Il y a évidemment le masque qui est peut-être la structure la plus répandue. Parce qu'on le trouve depuis le Nord jusqu'au Sud en passant par le Centre. Il y a l'institution qu'on appelle le « kwi » qui est plus vieille que le masque. Il y a les ''hommes panthères'' qui sont plus récents. C'est un héritage du contact avec le pays gnaboua. Et puis, il y a ce qu'on appelle le ''blon'' qui est l'initiation des filles et des garçons à partir de l'excision et de la circoncision.

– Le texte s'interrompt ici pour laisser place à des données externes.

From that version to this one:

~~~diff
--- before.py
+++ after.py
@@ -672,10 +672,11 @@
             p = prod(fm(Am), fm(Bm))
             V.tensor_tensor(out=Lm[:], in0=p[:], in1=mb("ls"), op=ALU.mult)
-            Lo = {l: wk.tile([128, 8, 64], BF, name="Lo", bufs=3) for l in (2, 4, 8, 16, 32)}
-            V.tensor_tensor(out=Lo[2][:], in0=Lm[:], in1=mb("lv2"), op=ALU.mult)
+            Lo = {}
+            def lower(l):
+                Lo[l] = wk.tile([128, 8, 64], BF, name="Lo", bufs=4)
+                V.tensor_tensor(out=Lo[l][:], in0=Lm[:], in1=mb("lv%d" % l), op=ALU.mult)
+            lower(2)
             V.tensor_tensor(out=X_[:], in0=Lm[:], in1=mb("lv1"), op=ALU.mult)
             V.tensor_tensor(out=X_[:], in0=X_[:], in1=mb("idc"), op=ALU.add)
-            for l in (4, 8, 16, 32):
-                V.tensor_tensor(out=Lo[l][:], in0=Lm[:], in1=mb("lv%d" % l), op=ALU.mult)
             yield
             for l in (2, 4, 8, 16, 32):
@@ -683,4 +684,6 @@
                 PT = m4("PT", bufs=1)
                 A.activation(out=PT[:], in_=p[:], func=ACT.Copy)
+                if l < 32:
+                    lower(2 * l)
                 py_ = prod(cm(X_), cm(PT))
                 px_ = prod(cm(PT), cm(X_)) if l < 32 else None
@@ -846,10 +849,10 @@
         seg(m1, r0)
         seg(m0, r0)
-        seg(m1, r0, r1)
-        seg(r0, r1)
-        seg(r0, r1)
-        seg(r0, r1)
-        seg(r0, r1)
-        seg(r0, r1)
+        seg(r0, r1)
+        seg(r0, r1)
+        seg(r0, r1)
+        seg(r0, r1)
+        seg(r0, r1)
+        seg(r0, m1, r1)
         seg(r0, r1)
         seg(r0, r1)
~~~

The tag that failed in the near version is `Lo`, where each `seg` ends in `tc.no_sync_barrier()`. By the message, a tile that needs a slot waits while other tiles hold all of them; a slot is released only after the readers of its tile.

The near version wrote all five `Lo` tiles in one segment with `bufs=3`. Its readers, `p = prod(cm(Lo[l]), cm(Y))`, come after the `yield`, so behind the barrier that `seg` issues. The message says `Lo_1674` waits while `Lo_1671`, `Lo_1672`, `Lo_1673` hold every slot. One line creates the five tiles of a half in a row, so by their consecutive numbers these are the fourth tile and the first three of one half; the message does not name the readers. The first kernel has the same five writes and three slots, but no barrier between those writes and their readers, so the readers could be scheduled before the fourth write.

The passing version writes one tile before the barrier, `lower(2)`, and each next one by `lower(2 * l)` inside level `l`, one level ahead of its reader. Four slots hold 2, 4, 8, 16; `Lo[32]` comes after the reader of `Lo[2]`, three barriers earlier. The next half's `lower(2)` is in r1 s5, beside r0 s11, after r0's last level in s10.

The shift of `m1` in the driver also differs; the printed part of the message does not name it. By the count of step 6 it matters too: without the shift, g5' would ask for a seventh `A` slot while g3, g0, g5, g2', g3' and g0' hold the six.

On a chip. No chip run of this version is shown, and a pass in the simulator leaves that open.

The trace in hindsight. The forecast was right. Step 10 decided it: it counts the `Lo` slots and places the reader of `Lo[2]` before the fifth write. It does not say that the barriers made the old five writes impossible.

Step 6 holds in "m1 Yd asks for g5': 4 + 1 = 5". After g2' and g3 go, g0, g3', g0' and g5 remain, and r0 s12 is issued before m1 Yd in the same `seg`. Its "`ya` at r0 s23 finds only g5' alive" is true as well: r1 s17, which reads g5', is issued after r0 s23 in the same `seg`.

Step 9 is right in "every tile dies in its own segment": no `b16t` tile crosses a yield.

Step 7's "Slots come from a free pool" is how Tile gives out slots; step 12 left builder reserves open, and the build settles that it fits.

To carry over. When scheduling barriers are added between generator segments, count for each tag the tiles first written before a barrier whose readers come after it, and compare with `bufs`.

•Qui est soumis à ces rites et à quelles conditions ?

Les masques, le kwi et les panthères, d'une manière générale, concernent les hommes. Ce sont des jeunes gens qui, après leur circoncision, sont retenus pour être, soit des serviteurs des masques, soit du kwi, ou pour être des hommes panthères. Maintenant, en ce qui concerne le blon, c'est la circoncision pour les garçons et l'excision pour les filles.


•La circoncision et l'excision se font à quel âge ?

16 ou 17 ans. C'est maintenant que les garçons sont circoncis à la naissance. Sinon, avant, c'était l'une des étapes de l'initiation à travers laquelle on devait montrer le courage, faire honneur à la famille. Au niveau des garçons, aujourd'hui c'est pratiquement nul. C'est avec les filles que l'excision continue dans certains milieux. Chez les garçons ils sont circoncis dès le bas âge.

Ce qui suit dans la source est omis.